Avery Guess

In Therapy, the Patient Is Asked to Define: Alimony

alimony (al - i - moh - nee) n. a bribe given by a parent to the child they pretended was their spouse for continued silence and complicity.

Use it in a sentence:

I received the alimony check from my father today; the extra hundred bucks will pay for another session of therapy.

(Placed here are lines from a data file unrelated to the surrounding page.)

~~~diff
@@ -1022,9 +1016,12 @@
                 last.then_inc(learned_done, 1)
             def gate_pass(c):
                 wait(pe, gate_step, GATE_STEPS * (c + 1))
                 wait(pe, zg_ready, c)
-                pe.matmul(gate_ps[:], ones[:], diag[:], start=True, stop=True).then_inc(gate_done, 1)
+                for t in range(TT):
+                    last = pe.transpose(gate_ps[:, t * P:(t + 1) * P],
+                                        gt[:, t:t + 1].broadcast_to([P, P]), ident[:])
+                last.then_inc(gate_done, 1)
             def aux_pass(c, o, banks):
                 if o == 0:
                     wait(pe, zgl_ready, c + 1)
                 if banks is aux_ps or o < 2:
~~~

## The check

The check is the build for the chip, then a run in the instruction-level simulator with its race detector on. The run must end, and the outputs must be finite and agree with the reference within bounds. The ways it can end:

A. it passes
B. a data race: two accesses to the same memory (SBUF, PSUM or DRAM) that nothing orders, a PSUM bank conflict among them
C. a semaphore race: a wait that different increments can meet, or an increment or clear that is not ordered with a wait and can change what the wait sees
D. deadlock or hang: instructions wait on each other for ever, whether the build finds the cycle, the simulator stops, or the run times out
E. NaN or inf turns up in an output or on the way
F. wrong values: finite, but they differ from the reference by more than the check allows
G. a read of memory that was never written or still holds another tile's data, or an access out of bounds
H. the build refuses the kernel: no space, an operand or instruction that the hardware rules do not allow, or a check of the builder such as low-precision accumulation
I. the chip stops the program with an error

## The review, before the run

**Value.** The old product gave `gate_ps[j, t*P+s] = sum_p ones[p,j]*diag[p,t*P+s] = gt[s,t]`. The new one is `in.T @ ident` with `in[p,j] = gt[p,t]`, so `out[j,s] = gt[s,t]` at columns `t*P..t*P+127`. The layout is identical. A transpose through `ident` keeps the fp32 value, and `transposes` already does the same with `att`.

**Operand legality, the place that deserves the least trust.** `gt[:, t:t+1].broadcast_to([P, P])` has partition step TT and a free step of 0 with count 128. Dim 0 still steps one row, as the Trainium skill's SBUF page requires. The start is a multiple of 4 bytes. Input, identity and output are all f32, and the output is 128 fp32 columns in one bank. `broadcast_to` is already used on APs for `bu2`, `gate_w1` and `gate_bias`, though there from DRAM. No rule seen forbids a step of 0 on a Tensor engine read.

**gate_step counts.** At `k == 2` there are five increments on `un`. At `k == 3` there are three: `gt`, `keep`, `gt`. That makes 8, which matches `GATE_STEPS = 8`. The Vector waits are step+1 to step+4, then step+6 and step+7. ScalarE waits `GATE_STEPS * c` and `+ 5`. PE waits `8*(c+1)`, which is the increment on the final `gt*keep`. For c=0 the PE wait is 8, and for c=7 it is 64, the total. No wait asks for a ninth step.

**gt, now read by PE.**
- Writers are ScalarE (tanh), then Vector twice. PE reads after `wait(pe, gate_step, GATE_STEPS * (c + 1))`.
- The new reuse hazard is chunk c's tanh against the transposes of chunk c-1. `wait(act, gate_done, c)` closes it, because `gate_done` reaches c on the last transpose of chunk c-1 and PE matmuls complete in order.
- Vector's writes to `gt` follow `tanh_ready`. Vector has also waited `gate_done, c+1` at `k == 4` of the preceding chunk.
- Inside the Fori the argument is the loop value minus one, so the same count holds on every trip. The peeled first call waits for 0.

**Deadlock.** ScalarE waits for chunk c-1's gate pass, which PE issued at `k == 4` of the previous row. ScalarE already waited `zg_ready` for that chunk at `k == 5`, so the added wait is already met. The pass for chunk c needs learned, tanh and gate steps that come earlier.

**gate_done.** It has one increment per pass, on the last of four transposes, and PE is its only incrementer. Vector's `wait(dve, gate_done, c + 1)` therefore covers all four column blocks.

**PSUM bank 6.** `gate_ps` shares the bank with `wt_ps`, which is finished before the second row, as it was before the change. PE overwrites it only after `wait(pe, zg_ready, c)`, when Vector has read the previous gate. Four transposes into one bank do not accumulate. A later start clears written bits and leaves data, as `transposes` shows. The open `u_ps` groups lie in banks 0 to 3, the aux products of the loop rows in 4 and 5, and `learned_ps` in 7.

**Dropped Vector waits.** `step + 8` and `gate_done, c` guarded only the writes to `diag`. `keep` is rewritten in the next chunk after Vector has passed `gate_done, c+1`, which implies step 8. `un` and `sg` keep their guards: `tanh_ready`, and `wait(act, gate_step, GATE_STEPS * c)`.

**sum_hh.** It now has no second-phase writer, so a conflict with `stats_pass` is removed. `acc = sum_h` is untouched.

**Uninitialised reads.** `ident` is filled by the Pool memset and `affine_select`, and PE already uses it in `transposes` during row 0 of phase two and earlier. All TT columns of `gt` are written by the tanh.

Write a poem using each letter of the word as the first letter of each line:

Alimony

All those nights I
lie there,
I was forced to snap
myself
out of my body.
Now, 
you pay.

The Patient Attempts to Describe Her Experience with Depakote

Imagine your head filled with. No. 
That’s not right. First, imagine a house.  
A townhouse. Upstairs: three bedrooms
and two baths. Downstairs: a living room. 
Galley kitchen. Dining room. Den. Foyer. 
Half bath. Fill these rooms with a small
family. A mother. A father. A daughter. 

See the girl dress for school. The mother
dress for tennis. The father dress for sales
calls. The mother writes checks for bills. 
Makes stained glass. The father builds
a dollhouse for the girl. Types and mails
resume after resume. See the girl practice
piano. Color. Watch TV after homework.

Father watches the girl watch TV. Mother
watches father watch the girl. Mother drags
the girl upstairs by her hair. The girl plucks
mother’s just-manicured nails from her scalp
one-by-one. Father fucks another woman
in mother’s bed. The girl sits in her closet. 
Reads a book. Drinks vodka. Again. Again.

Father and mother fight. Mother and girl  
fight. Girl fights father off. Father fights
to stay in the girl’s bed. Mother and father
and girl fight. Mother rages. Mother leaves. 
Comes back. Girl is not there is there does
does not cannot leave. Father leaves. Girl
realizes leaving isn’t possible. Is not leaving. 

Picture everything that happened there
in that house portrayed on endless loop
at full volume on the projection screen
of your mind. The daughter.  Her father. 
Her mother. A constant stream. A TV playing
every channel at same time at full volume. 
Or ten TVs. A hundred. Now, pull the plug.